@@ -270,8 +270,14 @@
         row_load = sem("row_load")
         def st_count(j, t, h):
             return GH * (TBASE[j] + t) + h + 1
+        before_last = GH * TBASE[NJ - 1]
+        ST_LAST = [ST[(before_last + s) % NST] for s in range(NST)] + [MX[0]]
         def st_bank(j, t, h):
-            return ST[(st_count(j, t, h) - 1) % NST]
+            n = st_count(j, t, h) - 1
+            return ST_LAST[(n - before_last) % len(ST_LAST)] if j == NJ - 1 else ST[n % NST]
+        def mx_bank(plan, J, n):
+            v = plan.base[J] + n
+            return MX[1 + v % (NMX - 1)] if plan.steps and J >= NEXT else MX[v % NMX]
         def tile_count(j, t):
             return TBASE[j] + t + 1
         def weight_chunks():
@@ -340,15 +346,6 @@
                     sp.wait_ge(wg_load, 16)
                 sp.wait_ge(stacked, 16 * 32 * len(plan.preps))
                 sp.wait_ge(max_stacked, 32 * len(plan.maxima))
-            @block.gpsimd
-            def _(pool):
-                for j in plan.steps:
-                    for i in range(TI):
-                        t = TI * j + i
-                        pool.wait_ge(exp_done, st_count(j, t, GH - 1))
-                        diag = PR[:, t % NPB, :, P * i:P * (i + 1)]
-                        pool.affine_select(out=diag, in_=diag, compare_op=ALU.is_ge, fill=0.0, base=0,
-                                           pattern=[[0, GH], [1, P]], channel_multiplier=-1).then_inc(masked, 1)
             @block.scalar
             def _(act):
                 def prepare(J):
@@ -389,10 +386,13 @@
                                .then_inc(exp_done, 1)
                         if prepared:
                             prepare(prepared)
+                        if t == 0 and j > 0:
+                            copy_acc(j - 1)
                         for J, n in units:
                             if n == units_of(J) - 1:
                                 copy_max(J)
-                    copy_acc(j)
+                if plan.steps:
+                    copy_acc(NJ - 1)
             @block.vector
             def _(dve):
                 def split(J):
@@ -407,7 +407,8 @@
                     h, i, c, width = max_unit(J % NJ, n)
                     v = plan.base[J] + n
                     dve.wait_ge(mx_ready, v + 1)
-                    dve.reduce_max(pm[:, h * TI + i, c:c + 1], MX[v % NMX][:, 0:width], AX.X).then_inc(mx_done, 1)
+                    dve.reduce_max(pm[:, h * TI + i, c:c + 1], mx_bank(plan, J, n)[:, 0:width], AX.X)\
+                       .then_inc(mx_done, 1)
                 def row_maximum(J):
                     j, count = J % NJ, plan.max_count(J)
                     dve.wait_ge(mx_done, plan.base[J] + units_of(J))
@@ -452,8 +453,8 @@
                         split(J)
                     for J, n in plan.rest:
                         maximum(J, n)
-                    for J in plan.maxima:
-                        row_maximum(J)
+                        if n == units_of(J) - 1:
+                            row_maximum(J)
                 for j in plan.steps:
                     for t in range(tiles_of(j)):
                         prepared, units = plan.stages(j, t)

[Problem details] Once more, print all the records exactly.

[Reply]
@@ -270,8 +270,14 @@
         row_load = sem("row_load")
         def st_count(j, t, h):
             return GH * (TBASE[j] + t) + h + 1
+        before_last = GH * TBASE[NJ - 1]
+        ST_LAST = [ST[(before_last + s) % NST] for s in range(NST)] + [MX[0]]
         def st_bank(j, t, h):
-            return ST[(st_count(j, t, h) - 1) % NST]
+            n = st_count(j, t, h) - 1
+            return ST_LAST[(n - before_last) % len(ST_LAST)] if j == NJ - 1 else ST[n % NST]
+        def mx_bank(plan, J, n):
+            v = plan.base[J] + n
+            return MX[1 + v % (NMX - 1)] if plan.steps and J >= NEXT else MX[v % NMX]
         def tile_count(j, t):
             return TBASE[j] + t + 1
         def weight_chunks():
@@ -340,15 +346,6 @@
                     sp.wait_ge(wg_load, 16)
                 sp.wait_ge(stacked, 16 * 32 * len(plan.preps))
                 sp.wait_ge(max_stacked, 32 * len(plan.maxima))
-            @block.gpsimd
-            def _(pool):
-                for j in plan.steps:
-                    for i in range(TI):
-                        t = TI * j + i
-                        pool.wait_ge(exp_done, st_count(j, t, GH - 1))
-                        diag = PR[:, t % NPB, :, P * i:P * (i + 1)]
-                        pool.affine_select(out=diag, in_=diag, compare_op=ALU.is_ge, fill=0.0, base=0,
-                                           pattern=[[0, GH], [1, P]], channel_multiplier=-1).then_inc(masked, 1)
             @block.scalar
             def _(act):
                 def prepare(J):
@@ -389,10 +386,13 @@
                                .then_inc(exp_done, 1)
                         if prepared:
                             prepare(prepared)
+                        if t == 0 and j > 0:
+                            copy_acc(j - 1)
                         for J, n in units:
                             if n == units_of(J) - 1:
                                 copy_max(J)
-                    copy_acc(j)
+                if plan.steps:
+                    copy_acc(NJ - 1)
             @block.vector
             def _(dve):
                 def split(J):
@@ -407,7 +407,8 @@
                     h, i, c, width = max_unit(J % NJ, n)
                     v = plan.base[J] + n
                     dve.wait_ge(mx_ready, v + 1)
-                    dve.reduce_max(pm[:, h * TI + i, c:c + 1], MX[v % NMX][:, 0:width], AX.X).then_inc(mx_done, 1)
+                    dve.reduce_max(pm[:, h * TI + i, c:c + 1], mx_bank(plan, J, n)[:, 0:width], AX.X)\
+                       .then_inc(mx_done, 1)
                 def row_maximum(J):
                     j, count = J % NJ, plan.max_count(J)
                     dve.wait_ge(mx_done, plan.base[J] + units_of(J))
@@ -452,8 +453,8 @@
                         split(J)
                     for J, n in plan.rest:
                         maximum(J, n)
-                    for J in plan.maxima:
-                        row_maximum(J)
+                        if n == units_of(J) - 1:
+                            row_maximum(J)
                 for j in plan.steps:
                     for t in range(tiles_of(j)):
                         prepared, units = plan.stages(j, t)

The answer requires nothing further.